** BRIEF **
From the line that contains "A few short" through the line that contains "With a 1 MB", output every line of the listing below exactly and leave out all the rest.

** MATERIAL FOR THE TASK **
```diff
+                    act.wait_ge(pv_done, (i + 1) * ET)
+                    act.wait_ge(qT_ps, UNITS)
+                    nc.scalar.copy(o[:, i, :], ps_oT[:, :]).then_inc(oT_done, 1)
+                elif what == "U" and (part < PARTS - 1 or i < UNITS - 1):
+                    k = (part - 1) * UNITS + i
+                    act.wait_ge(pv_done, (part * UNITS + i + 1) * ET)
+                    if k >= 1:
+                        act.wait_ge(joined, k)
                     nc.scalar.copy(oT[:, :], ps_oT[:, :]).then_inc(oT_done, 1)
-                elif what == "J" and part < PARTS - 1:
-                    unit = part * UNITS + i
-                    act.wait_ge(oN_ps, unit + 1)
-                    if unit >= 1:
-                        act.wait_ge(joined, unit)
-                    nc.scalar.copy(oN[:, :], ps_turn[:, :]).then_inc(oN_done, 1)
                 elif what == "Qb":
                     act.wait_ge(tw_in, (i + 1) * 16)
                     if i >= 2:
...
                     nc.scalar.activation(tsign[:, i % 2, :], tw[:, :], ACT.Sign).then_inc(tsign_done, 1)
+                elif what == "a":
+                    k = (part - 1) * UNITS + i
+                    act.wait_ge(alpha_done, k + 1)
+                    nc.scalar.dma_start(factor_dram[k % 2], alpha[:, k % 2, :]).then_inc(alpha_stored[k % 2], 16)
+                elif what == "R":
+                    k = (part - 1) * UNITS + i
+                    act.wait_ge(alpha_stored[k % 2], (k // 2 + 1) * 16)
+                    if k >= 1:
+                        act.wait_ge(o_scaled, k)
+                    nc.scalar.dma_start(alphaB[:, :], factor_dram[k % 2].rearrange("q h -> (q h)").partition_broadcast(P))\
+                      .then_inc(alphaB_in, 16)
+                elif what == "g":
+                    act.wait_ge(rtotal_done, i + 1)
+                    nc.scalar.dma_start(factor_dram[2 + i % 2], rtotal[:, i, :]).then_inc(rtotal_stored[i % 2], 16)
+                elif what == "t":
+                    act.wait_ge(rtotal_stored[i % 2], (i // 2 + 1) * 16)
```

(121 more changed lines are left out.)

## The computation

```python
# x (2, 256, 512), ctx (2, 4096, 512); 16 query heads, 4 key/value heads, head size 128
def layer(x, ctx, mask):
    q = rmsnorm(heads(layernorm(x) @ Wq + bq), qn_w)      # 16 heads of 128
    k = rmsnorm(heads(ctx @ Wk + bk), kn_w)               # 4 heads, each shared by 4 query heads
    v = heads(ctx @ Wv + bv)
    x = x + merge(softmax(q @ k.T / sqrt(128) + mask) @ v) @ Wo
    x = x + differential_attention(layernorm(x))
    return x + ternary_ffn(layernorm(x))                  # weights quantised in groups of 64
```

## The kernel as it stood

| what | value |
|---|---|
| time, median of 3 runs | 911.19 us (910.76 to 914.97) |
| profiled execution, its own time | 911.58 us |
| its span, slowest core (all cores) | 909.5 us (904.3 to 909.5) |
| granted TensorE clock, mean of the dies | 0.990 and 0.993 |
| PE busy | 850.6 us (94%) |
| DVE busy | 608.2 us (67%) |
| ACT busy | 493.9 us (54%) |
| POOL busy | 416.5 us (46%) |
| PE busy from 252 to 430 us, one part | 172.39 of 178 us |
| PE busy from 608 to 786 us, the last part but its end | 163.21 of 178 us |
--
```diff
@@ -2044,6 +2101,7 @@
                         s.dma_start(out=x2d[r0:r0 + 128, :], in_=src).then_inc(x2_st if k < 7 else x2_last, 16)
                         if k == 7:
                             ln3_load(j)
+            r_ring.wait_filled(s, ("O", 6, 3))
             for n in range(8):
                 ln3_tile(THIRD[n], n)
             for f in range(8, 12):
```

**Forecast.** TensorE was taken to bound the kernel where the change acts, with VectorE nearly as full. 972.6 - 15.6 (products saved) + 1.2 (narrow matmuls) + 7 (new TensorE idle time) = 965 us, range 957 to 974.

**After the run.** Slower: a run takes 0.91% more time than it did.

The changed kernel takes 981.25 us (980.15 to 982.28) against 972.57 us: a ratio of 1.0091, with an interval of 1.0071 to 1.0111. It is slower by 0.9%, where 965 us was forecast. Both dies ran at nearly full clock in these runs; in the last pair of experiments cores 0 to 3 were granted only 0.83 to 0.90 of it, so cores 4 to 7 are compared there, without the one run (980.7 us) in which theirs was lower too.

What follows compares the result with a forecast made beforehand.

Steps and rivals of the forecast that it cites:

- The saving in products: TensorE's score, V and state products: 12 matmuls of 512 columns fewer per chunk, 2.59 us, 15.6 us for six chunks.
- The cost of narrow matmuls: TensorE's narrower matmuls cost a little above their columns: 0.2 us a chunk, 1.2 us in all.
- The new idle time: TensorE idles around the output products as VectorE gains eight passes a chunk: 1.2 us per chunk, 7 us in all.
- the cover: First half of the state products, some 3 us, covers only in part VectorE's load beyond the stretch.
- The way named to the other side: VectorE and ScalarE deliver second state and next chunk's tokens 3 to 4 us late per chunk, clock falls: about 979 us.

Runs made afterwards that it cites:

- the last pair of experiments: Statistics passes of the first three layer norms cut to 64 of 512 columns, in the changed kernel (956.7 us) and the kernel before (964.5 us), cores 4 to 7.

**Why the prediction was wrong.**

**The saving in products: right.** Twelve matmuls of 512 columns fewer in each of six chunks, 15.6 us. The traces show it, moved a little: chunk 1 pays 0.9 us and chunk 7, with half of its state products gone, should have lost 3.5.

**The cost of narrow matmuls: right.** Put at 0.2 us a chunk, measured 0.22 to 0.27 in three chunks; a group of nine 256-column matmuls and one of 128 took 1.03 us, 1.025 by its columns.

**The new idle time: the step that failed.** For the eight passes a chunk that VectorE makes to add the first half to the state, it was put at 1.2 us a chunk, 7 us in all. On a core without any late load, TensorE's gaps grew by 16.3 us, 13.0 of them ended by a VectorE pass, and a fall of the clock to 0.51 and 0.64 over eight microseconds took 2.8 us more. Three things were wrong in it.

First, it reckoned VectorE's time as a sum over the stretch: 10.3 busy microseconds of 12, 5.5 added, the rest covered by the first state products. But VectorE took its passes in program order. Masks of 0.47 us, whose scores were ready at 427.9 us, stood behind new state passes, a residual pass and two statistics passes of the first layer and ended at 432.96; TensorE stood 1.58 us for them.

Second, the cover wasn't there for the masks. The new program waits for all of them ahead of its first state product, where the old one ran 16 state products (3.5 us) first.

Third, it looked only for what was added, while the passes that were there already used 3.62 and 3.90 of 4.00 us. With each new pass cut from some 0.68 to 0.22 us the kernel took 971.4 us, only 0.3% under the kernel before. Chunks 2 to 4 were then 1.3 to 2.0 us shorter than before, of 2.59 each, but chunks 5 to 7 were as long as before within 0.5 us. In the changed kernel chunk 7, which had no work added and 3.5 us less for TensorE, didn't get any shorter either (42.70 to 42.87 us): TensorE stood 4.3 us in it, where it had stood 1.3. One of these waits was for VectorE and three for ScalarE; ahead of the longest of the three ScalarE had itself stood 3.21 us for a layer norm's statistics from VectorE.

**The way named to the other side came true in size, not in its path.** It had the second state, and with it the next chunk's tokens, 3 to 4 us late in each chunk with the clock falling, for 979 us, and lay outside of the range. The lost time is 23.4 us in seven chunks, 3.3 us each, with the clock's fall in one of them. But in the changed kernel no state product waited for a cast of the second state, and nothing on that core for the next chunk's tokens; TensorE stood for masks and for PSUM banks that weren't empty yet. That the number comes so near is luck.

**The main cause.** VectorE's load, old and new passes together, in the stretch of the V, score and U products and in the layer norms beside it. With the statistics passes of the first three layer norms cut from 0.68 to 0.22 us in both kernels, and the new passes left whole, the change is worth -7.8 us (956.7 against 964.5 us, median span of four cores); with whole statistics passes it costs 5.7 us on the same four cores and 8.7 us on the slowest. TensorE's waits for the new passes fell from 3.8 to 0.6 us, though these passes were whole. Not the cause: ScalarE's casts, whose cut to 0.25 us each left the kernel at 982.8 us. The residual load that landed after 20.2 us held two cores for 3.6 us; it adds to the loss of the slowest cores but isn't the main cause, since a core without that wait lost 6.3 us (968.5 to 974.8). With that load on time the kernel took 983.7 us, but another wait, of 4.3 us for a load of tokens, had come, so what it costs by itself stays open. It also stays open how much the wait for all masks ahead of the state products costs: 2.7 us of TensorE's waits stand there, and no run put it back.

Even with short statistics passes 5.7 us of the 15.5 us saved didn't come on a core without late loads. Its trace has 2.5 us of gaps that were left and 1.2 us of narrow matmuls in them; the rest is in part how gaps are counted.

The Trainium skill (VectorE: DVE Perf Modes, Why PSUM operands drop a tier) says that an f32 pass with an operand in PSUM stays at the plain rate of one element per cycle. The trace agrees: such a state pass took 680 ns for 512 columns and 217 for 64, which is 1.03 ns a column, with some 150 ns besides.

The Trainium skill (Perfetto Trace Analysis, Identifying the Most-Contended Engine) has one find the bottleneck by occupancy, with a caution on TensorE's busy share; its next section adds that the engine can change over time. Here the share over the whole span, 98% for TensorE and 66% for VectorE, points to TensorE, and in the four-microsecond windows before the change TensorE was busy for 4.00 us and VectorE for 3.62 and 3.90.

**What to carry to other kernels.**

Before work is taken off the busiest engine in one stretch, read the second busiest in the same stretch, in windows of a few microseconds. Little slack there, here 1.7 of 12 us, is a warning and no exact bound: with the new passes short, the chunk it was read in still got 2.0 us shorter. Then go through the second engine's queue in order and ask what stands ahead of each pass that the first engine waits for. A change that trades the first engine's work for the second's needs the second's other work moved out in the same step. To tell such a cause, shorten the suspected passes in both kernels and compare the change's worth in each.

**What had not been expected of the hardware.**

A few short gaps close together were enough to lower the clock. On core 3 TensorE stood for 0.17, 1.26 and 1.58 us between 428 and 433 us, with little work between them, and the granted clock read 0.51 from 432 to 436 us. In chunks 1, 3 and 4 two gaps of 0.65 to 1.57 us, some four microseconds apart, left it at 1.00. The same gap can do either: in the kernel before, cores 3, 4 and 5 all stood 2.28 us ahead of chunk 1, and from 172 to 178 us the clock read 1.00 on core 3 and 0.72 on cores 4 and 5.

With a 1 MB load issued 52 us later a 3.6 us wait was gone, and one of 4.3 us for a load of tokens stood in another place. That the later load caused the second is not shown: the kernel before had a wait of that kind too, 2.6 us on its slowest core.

** RESPONSE BOX **
A few short gaps close together were enough to lower the clock. On core 3 TensorE stood for 0.17, 1.26 and 1.58 us between 428 and 433 us, with little work between them, and the granted clock read 0.51 from 432 to 436 us. In chunks 1, 3 and 4 two gaps of 0.65 to 1.57 us, some four microseconds apart, left it at 1.00. The same gap can do either: in the kernel before, cores 3, 4 and 5 all stood 2.28 us ahead of chunk 1, and from 172 to 178 us the clock read 1.00 on core 3 and 0.72 on cores 4 and 5.

With a 1 MB load issued 52 us later a 3.6 us wait was gone, and one of 4.3 us for a load of tokens stood in another place. That the later load caused the second is not shown: the kernel before had a wait of that kind too, 2.6 us on its slowest core.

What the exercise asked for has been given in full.